PRINCIPAL DUTIES AND RESPONSIBILITIES:
This position involves a wide range of responsibilities, including:
- Developing and deploying software and apps that interact with clinical information systems and mobile devices, and with existing databases and software systems.
- Developing software for real-time interaction with clinical devices, including EEG recording devices, bedside ICU monitors, and mobile heath monitoring devices.
- Design, create, build, integrate, maintain and optimize multiple ETL data pipelines.
- Aggregate and transform raw data coming from a variety of data sources to fulfill the functional & non-functional requirements (e.g., Microsoft SQL, Apache Hive, Apache HBase, Enterprise Data Warehouse, bedside monitors (HL7), EEG recordings (waveforms), web services, and others).
- Actively Involved in all facets of software development: business analysis, requirements gathering, functional and technical specification, infrastructure definition, data architecture design, development, implementation, testing, deployment, and support of new applications.
- Mentor teammates with less engineering experience and share knowledge of computer science best practices with the team.
- Create and maintain related documentation on Confluence including software especifications, pipeline diagrams, dataflow diagrams, integration schemas, interoperability relationships, etc.
- Refine software development processes and best practices.
Demonstrated proficiency in Python, Apache Spark, shell scripting (Bash) and SQL
Proven ability to meet deadlines and work cooperatively in a small collaborative team.
Demonstrated capability as highly organized, a creative problem-solver.
Demonstrated knowledge of working in an Agile/Scrum environment and familiarity with Jira and Confluence tools.
Ability to adapt to rapidly changing and high-demand environments.
Strong verbal and written communication, ability to write clear technical documentation.
Comfort with probability, linear algebra, and data analysis, and experience processing or analyzing biological data.
Minimal Bachelor’s degree in Computer Science, or related field; Master’s degree strongly preferred.
Experience with Python and at least one more programming language (R, MATLAB, C++, Java, Scala, Spark).

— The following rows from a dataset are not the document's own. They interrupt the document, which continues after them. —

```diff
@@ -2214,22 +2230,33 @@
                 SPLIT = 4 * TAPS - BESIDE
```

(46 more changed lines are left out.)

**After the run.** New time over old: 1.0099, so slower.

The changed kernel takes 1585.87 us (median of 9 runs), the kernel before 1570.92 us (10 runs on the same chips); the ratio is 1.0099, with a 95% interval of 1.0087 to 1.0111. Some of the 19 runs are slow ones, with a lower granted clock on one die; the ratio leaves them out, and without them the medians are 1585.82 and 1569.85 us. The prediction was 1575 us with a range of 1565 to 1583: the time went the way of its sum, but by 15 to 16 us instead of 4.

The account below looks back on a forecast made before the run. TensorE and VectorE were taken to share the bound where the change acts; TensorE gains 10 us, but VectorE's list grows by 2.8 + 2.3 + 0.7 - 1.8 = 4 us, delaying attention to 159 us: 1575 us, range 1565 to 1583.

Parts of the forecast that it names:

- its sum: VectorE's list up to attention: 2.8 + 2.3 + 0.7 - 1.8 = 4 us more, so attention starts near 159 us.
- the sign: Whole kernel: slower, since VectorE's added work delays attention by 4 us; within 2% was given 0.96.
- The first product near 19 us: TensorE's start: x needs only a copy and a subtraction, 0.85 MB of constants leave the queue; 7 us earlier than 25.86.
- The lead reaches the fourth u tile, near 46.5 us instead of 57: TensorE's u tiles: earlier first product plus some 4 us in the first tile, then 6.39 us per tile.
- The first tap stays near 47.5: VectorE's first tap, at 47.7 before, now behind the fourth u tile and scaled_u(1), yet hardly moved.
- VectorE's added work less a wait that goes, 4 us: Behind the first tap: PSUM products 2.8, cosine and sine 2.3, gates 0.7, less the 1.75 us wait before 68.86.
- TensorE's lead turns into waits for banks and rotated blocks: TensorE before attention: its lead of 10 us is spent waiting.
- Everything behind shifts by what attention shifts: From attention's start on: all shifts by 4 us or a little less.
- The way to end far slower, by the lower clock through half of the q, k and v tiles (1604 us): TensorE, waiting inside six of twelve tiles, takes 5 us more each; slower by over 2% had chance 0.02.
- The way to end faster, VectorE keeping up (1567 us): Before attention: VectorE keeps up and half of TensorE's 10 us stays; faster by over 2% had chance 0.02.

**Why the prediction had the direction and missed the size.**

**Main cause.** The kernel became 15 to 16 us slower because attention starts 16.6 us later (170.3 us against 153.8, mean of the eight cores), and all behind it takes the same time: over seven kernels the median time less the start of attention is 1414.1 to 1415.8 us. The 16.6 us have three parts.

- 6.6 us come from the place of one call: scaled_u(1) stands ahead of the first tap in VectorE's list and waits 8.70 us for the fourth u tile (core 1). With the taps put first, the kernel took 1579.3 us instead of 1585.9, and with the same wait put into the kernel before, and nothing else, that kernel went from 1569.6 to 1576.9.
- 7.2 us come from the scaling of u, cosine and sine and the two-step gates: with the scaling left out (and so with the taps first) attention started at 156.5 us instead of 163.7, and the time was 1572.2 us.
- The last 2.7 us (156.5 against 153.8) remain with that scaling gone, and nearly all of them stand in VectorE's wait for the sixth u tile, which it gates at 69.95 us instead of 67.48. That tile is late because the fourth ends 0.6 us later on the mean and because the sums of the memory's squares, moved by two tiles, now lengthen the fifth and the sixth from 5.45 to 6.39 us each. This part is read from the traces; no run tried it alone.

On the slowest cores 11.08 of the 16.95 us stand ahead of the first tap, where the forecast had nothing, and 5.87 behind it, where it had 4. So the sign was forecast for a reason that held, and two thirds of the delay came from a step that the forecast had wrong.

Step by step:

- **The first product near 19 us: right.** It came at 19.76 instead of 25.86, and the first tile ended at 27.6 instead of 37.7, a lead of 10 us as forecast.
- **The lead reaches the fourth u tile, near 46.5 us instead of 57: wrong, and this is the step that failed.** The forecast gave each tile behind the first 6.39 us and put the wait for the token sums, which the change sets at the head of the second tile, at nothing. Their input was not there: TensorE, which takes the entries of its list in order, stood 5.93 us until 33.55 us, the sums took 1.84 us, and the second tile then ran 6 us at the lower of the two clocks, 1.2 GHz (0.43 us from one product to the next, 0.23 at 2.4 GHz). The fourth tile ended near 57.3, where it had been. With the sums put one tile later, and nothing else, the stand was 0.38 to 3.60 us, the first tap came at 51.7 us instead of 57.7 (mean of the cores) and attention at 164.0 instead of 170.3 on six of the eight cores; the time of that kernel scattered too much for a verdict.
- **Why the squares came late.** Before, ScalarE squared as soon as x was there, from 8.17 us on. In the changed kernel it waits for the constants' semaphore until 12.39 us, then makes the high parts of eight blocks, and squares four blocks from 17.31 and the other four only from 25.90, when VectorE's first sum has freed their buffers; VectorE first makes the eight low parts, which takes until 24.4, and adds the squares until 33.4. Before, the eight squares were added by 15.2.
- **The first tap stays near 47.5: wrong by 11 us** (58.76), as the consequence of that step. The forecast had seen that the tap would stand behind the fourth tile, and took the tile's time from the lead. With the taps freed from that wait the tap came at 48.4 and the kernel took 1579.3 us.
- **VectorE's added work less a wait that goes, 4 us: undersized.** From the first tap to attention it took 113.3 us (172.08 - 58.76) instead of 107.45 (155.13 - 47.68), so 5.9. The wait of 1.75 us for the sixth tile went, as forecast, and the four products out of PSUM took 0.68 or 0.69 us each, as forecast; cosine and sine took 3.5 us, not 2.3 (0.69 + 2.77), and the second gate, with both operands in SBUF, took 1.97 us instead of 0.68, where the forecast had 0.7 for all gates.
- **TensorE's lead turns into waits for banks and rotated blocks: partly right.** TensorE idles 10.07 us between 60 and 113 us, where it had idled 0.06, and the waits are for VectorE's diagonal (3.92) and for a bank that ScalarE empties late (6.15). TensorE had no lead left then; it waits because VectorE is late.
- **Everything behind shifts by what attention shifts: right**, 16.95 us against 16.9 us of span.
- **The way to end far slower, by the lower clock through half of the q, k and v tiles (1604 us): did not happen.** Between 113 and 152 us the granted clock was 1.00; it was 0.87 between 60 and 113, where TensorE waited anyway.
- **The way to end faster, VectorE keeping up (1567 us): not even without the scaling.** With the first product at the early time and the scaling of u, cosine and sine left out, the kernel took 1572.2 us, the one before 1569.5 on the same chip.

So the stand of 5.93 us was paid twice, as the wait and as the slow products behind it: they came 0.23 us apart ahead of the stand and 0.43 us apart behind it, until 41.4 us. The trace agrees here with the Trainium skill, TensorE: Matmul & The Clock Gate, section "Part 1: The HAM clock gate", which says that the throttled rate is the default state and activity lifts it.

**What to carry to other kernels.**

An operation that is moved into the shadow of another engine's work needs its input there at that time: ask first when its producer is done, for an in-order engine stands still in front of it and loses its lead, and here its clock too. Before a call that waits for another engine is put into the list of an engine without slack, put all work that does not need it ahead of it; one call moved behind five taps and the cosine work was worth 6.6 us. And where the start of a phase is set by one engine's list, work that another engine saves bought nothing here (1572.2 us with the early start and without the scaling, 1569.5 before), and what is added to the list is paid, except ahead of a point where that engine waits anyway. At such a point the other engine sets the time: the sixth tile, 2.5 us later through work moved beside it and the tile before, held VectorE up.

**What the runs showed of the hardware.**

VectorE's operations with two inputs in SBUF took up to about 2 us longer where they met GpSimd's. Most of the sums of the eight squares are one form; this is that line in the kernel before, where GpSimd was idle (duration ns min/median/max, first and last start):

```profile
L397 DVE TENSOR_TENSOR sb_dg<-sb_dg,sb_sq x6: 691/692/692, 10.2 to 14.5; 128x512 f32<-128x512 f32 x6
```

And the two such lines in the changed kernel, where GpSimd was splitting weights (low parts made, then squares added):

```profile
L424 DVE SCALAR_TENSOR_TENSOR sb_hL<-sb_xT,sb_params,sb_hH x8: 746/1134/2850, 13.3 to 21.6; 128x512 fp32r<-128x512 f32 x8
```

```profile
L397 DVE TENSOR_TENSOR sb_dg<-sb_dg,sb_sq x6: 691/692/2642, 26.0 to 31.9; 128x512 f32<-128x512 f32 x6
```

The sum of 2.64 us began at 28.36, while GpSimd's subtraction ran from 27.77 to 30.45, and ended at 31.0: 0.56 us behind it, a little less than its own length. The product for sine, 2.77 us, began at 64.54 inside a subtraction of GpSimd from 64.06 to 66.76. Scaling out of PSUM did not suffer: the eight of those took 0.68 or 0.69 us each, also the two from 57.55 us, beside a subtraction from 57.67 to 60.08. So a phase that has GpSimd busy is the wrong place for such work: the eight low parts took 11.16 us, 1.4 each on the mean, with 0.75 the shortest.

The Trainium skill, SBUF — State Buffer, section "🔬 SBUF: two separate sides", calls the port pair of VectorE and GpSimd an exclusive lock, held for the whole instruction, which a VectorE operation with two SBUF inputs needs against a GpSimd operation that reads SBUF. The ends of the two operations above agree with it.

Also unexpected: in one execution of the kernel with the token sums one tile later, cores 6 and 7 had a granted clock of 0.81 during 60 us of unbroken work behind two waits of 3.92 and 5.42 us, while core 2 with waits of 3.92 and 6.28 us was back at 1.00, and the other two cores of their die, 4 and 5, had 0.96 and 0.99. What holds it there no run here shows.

Experience designing, coding, testing and debugging multiple ETL integration interfaces of varying size and complexity.
Experience writing complex SQL statements to extract data from multiples databases.

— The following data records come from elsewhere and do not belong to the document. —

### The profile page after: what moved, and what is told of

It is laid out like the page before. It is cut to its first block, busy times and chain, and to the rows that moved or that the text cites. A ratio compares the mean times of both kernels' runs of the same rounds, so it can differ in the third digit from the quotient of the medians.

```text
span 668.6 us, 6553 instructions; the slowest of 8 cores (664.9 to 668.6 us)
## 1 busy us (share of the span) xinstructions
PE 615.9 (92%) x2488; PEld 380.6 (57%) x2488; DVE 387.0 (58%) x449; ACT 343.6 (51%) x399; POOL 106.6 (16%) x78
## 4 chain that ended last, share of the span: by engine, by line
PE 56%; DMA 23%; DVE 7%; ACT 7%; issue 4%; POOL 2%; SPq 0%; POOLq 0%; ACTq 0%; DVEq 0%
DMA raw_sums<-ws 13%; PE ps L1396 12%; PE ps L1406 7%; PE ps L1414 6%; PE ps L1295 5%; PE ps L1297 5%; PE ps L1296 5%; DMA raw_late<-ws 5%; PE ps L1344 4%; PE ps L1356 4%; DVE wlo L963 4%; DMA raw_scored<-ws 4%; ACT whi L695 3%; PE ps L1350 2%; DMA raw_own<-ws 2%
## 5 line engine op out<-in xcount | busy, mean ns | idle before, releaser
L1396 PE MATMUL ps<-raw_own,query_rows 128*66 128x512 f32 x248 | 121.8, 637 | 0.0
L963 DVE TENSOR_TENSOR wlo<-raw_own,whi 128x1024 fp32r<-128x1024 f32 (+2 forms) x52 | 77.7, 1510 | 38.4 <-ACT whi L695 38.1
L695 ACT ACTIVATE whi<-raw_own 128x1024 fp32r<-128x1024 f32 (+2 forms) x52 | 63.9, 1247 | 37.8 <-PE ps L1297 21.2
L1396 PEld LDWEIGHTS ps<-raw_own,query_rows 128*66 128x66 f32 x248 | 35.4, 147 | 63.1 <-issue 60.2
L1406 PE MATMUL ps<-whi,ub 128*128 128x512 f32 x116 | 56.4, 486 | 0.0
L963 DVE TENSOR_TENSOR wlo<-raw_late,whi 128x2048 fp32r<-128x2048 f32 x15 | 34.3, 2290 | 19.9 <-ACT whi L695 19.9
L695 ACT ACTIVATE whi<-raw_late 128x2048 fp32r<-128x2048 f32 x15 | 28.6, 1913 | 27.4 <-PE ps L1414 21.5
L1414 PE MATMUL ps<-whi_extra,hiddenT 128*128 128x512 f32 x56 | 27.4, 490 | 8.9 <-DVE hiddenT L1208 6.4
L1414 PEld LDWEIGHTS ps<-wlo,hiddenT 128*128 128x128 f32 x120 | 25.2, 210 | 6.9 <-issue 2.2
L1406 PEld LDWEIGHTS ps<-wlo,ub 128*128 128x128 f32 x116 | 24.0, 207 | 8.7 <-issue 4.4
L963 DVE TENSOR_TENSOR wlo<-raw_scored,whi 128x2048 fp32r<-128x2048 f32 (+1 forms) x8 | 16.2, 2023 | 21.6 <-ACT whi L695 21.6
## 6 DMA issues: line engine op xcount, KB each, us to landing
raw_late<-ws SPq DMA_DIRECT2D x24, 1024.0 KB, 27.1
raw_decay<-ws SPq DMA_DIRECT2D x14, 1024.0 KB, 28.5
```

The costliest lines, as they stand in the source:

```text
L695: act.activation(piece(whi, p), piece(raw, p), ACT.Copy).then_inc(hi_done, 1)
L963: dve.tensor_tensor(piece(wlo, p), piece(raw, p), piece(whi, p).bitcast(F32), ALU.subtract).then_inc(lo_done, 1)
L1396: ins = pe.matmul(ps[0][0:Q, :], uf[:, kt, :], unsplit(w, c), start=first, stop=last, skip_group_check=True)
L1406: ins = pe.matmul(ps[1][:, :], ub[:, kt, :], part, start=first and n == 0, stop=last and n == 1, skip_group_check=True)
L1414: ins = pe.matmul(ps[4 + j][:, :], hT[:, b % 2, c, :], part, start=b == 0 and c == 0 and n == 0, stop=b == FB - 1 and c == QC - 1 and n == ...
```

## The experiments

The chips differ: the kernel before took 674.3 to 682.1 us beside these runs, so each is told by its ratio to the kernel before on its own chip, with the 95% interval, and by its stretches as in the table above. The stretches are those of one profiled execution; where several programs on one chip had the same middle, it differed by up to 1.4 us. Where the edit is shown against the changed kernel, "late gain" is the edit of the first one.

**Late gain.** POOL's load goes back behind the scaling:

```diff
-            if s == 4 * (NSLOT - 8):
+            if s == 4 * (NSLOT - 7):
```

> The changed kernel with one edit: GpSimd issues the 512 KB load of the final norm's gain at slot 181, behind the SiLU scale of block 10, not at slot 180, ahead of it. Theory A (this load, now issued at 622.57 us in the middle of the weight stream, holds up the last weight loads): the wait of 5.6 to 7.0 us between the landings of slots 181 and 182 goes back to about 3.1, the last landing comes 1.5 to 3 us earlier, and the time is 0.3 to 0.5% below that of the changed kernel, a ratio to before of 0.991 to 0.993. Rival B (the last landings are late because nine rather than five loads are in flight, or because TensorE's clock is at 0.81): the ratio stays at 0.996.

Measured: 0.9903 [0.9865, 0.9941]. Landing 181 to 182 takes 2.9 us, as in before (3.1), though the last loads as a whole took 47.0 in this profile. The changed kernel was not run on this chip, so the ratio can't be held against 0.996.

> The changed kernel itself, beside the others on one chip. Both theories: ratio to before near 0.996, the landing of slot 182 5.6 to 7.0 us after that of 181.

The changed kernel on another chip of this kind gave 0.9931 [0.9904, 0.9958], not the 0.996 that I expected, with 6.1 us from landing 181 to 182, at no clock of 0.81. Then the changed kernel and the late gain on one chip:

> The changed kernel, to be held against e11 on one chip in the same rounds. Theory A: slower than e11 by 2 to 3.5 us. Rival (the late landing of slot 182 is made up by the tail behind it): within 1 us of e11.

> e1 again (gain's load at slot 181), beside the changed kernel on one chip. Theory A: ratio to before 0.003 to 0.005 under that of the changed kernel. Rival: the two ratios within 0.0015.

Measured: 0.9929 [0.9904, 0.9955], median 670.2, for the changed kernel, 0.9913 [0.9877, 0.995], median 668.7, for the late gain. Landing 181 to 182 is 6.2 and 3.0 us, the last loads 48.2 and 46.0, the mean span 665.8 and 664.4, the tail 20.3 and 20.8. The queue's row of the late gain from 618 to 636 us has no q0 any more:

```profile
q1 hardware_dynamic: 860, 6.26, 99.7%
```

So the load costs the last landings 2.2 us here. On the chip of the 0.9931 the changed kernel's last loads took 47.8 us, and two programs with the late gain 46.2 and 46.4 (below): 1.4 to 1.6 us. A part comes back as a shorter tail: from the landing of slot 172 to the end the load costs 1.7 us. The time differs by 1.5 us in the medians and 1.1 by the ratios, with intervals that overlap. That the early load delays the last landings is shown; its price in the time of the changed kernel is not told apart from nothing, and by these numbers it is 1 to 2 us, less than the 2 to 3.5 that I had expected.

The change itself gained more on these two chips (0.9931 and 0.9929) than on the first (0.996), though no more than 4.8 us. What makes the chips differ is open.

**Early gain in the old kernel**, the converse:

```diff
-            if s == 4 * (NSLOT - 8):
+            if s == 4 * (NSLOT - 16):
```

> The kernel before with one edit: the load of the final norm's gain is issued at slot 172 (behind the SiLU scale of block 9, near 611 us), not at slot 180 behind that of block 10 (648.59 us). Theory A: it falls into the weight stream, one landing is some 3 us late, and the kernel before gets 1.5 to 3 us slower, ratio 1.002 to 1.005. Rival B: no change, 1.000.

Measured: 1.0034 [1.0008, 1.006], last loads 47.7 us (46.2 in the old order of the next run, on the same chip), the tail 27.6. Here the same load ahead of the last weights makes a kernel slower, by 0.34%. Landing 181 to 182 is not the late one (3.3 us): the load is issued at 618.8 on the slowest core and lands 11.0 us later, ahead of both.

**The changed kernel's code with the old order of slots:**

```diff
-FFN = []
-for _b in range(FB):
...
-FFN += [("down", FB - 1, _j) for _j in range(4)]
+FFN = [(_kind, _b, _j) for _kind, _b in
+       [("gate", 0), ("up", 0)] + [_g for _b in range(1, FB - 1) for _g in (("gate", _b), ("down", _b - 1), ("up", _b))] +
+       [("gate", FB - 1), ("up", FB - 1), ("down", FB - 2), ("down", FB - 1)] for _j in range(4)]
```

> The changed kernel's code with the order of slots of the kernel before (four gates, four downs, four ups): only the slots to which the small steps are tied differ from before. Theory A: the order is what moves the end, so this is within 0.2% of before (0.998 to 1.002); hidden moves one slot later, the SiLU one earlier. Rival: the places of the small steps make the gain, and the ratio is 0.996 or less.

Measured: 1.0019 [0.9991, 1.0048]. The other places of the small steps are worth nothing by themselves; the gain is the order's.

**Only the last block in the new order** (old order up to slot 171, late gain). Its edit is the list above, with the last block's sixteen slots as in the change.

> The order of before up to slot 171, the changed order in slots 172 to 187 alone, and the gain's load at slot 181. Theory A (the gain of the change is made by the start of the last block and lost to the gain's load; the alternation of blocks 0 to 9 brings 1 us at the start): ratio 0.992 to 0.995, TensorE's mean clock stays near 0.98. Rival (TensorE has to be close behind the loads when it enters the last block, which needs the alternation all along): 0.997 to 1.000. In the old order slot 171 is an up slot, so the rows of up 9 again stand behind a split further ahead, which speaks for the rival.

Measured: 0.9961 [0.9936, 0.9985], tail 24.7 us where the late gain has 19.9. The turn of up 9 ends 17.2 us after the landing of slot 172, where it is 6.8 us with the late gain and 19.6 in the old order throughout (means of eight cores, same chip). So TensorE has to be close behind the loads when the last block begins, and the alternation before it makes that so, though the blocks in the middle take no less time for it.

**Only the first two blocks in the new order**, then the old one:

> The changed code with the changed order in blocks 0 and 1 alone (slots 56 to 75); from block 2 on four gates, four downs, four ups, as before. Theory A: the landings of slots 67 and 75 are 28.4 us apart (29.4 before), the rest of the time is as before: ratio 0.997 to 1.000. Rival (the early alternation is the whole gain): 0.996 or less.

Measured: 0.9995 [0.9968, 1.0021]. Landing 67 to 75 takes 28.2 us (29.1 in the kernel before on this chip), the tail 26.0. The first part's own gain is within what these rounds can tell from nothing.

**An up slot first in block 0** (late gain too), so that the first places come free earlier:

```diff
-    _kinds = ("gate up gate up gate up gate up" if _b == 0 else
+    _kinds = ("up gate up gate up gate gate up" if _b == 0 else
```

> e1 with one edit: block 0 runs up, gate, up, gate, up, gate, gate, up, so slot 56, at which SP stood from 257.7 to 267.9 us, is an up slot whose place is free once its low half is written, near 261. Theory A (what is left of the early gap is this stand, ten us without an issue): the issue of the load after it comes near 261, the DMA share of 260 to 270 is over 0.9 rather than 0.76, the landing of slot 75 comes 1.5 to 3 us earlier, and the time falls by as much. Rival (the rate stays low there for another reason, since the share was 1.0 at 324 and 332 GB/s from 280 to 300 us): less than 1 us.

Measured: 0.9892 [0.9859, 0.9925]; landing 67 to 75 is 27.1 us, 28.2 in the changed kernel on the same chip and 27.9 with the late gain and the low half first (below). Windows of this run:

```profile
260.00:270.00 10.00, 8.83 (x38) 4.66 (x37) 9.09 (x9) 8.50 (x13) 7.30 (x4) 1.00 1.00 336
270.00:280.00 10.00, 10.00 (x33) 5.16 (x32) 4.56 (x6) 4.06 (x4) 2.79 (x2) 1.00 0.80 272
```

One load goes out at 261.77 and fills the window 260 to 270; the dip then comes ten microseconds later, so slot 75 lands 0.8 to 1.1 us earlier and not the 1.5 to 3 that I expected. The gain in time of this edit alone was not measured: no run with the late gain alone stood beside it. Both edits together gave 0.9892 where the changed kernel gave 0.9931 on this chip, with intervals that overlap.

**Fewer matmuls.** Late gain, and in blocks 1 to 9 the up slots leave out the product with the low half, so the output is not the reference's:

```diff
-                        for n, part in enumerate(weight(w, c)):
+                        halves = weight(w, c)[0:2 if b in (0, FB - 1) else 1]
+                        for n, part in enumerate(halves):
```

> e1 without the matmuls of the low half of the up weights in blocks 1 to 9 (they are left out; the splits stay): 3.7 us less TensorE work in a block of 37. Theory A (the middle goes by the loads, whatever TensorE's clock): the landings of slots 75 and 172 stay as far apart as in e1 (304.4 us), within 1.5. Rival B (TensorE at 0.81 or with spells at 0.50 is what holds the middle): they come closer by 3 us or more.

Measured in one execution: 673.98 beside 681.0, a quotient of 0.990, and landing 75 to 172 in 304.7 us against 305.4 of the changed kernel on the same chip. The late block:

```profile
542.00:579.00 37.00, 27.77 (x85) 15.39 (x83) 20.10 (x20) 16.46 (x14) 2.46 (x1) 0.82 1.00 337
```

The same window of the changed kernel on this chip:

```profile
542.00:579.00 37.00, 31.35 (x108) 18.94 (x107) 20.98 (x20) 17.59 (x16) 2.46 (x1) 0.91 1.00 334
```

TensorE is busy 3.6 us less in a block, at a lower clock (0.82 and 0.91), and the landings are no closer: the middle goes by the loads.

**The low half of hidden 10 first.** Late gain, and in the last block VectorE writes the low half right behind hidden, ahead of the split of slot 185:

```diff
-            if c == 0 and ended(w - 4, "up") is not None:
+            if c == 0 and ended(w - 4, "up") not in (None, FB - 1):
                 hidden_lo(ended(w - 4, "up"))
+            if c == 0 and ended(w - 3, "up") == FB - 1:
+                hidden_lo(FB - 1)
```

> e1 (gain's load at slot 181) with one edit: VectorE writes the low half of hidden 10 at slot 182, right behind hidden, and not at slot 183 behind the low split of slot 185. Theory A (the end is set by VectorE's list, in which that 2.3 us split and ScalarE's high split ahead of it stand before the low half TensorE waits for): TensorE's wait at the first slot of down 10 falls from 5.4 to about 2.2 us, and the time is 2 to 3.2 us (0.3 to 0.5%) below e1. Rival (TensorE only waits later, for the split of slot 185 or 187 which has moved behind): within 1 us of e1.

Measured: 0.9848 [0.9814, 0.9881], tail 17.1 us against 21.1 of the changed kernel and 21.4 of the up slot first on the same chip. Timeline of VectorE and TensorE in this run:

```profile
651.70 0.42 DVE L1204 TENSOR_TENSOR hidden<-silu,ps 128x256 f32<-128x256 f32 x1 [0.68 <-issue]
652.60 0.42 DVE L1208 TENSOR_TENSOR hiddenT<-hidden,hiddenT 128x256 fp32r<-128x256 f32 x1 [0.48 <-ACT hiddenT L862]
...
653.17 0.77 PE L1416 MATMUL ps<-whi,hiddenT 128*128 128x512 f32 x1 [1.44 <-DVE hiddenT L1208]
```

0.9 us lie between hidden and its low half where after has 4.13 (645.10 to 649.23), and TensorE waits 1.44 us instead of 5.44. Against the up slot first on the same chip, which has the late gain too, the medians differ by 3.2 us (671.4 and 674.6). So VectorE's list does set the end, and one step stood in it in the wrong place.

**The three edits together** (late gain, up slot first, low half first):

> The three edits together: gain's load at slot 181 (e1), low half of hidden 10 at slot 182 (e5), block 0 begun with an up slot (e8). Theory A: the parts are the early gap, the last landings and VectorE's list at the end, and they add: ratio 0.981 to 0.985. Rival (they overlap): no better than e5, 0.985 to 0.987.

Experience working with large volumes of structured, semi-structured & unstructured data.
Hands-on experience with Big Data frameworks/Hadoop-based technologies (Spark, Kafka, Hive, Hbase, Sqoop, Ranger, HDFS) is required.
Experience in healthcare industry with a deep understanding of a variety of medical coding systems (e.g.: ICD-9/10, CPT, SNOMED, LOINC)
Experience of Hadoop-based technologies for distributed near-real-time processing
Experience with healthcare interoperability standards including HL7 messaging, DICOM or FHIR
Experience with Azure, GCP, AWS or other cloud providers
Will work within a team of physicians, clinical research coordinators, and physician-scientist neurologists. Work will be performed in various adult ICUs at MGH, in the MGH Epilepsy Monitoring Unit (EMU), and in a computational EEG laboratory space on the MGH main campus.
Massachusetts General Hospital is an Equal Opportunity Employer. By embracing diverse skills, perspectives and ideas, we choose to lead. Applications from protected veterans and individuals with disabilities are strongly encouraged.